Here we provide source code for a clustering and visualization method for single-cell RNA-seq data sets, that exploits path metrics. Using this method, distances between cells are measured in a data-driven way which is both density sensitive (decreasing distances across high density regions) and respects the underlying data geometry. By combining path metrics with multidimensional scaling, a low dimensional embedding of the data is obtained which respects both the global geometry of the data and preserves cluster structure.
- Adjusted Rand index Matlab function version 1.0.0.0
- Munkres Assignment Algorithm Matlab function
- Uniform Manifold Approximation and Projection (UMAP) Matlab function >= version 1.5.2
- Matlab version 2021a
-
To reproduce results of processed data sets:
- Use the link in Processed data sets folder to access download data sets.
- Run RunPathMetrics.m using Matlab version 2021a.
-
To produce the simulated beta cells data set:
- Download "GSM2230757_human1_umifm_counts.csv.gz" from here
- Run Simulationscript.R
-
To process the data sets used in results:
- Download the real data sets using the links mentioned on “processing and imputation of data.R”
- Run processing and imputation of data.R
- Scale data
- For Basic scaling: input in Matlab the csv file of the data set of interest produced in step 2, along with the true labels file. Then run Code/ProcessData.m after uncommenting the name of the data set and the line “Normalization = 'Basic';”.
- For Linnorm scaling: run Linnorm transformation.R for the data set of interest produced in a. Then input in Matlab the output csv file along with the true labels file. Then run Code/ProcessData.m after uncommenting the name of the data set and the line “Normalization = 'Linnorm';”. Now you can use the output to run Code and data sets/Code_for_github/RunPathMetrics.m.

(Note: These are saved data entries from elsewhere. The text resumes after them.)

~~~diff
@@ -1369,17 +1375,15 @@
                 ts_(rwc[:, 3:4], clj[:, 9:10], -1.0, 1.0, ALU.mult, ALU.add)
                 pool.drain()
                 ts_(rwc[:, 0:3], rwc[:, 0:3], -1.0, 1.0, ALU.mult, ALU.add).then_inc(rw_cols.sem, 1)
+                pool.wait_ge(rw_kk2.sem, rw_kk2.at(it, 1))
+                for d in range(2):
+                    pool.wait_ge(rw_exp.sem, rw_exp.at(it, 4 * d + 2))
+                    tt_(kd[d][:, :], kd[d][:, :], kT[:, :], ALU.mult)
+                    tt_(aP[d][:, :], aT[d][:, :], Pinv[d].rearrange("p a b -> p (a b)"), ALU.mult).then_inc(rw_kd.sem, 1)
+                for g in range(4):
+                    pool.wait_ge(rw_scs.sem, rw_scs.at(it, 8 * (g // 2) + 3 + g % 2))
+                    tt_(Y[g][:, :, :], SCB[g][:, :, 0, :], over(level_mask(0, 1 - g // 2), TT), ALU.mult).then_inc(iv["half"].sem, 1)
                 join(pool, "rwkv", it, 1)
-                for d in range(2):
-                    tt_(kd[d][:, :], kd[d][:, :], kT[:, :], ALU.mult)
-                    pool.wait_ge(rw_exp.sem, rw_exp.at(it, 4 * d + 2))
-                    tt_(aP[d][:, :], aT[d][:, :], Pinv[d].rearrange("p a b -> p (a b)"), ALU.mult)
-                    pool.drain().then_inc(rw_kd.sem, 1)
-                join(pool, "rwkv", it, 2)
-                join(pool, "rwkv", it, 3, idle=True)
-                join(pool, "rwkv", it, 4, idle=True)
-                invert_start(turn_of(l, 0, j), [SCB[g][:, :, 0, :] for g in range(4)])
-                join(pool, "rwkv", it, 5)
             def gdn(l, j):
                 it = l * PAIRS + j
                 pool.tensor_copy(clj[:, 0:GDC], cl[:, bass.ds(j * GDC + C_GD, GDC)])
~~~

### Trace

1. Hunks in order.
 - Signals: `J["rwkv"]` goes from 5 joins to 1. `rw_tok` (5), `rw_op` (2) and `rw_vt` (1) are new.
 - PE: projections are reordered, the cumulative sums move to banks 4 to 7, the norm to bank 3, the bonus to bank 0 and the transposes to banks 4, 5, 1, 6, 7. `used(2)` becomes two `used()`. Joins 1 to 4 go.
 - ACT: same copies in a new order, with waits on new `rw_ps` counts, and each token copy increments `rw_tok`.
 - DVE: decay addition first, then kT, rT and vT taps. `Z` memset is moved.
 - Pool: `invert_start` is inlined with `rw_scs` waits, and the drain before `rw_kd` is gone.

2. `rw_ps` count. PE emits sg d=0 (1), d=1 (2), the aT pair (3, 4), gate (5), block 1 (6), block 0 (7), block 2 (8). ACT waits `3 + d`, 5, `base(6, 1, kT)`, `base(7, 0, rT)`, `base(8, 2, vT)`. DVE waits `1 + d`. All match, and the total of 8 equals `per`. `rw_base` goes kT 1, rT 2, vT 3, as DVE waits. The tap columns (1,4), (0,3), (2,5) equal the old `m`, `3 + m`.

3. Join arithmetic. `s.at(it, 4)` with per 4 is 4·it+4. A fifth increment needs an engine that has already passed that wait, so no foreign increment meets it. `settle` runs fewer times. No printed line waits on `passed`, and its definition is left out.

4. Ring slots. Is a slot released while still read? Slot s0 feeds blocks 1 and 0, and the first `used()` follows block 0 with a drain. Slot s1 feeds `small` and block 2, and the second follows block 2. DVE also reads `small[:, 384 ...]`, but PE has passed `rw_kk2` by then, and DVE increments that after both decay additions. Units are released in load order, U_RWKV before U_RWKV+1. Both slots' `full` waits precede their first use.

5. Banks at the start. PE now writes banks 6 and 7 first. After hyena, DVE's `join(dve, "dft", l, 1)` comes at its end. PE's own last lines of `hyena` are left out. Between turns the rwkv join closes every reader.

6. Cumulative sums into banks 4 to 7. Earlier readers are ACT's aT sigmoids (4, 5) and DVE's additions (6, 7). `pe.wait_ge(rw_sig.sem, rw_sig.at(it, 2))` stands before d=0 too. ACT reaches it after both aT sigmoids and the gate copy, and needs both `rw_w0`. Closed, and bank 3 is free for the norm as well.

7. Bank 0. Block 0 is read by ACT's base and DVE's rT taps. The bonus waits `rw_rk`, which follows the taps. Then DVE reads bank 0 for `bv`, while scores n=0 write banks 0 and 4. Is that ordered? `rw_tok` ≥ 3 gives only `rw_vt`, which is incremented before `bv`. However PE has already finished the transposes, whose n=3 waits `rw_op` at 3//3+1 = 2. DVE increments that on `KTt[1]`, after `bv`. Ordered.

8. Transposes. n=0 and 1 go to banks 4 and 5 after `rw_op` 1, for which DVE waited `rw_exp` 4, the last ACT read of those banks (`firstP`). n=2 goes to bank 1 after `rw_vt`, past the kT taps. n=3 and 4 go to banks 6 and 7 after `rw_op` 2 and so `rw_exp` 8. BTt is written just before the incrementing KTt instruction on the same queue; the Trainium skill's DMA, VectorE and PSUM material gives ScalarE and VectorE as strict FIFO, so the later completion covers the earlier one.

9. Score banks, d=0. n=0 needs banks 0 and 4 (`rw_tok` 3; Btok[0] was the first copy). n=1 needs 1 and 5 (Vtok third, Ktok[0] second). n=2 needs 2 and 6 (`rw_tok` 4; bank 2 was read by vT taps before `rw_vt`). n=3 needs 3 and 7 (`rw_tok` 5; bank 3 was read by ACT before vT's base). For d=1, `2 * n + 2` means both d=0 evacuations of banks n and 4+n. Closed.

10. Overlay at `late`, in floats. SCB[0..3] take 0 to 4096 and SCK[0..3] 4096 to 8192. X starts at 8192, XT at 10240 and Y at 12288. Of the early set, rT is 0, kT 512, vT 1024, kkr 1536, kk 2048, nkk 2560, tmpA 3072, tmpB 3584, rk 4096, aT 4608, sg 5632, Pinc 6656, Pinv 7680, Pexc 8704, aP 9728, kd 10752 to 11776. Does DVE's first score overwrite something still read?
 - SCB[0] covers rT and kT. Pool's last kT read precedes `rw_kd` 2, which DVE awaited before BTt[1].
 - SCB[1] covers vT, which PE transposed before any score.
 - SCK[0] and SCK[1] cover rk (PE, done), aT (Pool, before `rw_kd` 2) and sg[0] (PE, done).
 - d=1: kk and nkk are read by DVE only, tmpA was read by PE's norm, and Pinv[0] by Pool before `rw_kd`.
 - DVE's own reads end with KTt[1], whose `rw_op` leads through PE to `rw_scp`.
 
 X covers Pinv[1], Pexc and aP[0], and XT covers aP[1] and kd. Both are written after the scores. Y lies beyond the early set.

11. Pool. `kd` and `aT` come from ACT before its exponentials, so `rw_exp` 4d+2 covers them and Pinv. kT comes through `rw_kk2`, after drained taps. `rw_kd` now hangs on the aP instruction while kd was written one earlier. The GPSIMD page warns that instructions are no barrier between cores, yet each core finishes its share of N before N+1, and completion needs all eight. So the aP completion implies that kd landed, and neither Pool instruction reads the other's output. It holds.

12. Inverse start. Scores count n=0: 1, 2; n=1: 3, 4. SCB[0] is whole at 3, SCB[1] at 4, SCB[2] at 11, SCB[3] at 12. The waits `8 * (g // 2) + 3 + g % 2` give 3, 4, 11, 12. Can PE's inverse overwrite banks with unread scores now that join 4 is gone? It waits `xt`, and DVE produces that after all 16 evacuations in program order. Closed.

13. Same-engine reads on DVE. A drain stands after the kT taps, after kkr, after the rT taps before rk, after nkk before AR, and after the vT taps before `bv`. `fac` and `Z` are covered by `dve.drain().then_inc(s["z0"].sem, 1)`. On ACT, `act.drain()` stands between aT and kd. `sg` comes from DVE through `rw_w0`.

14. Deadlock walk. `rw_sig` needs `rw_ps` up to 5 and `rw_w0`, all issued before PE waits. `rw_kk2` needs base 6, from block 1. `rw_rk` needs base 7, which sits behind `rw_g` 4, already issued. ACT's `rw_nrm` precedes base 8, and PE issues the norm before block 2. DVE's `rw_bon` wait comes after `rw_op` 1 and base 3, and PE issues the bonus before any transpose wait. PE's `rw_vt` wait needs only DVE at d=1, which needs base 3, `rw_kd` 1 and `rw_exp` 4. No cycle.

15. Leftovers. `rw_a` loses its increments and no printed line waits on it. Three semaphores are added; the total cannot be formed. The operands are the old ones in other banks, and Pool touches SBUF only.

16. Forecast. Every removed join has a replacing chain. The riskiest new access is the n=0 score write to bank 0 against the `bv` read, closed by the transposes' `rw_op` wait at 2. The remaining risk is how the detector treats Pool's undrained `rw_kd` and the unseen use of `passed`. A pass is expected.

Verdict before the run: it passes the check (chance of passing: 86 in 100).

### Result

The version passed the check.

- For SCT scaling: run sctranform_for_PM_after_SAVER_imputation.R for the data set of interest produced in a. Then input in Matlab the output csv file along with the true labels file. Then run Code/ProcessData.m after uncommenting the name of the data set and the line “Normalization = 'SCT';”. Now you can use the output to run Code/RunPathMetrics.m.
-
Other files description:
- Seurat_clustering_analysis.R : Apply Seurat clustering on data set produced by processing and imputation of data.R
- Seurat_clustering_analysis_default_res: Apply Seurat clustering with resolution 0.8 on data set produced by processing and imputation of data.R
- RunSNNClustering.R: Apply SNN clustering on data sets after Basic or SCT scaling (created as described in 3b.)
- clustering_evaluation.R: Function that produces ARI, Entropy of cluster accuracy and Entropy of cluster Purity for a clustering.
- numerical_to_word_labels.xlsx: For interpretation purposed we provide the correspondence of numerical labels and descriptive labels for the data sets used for the results.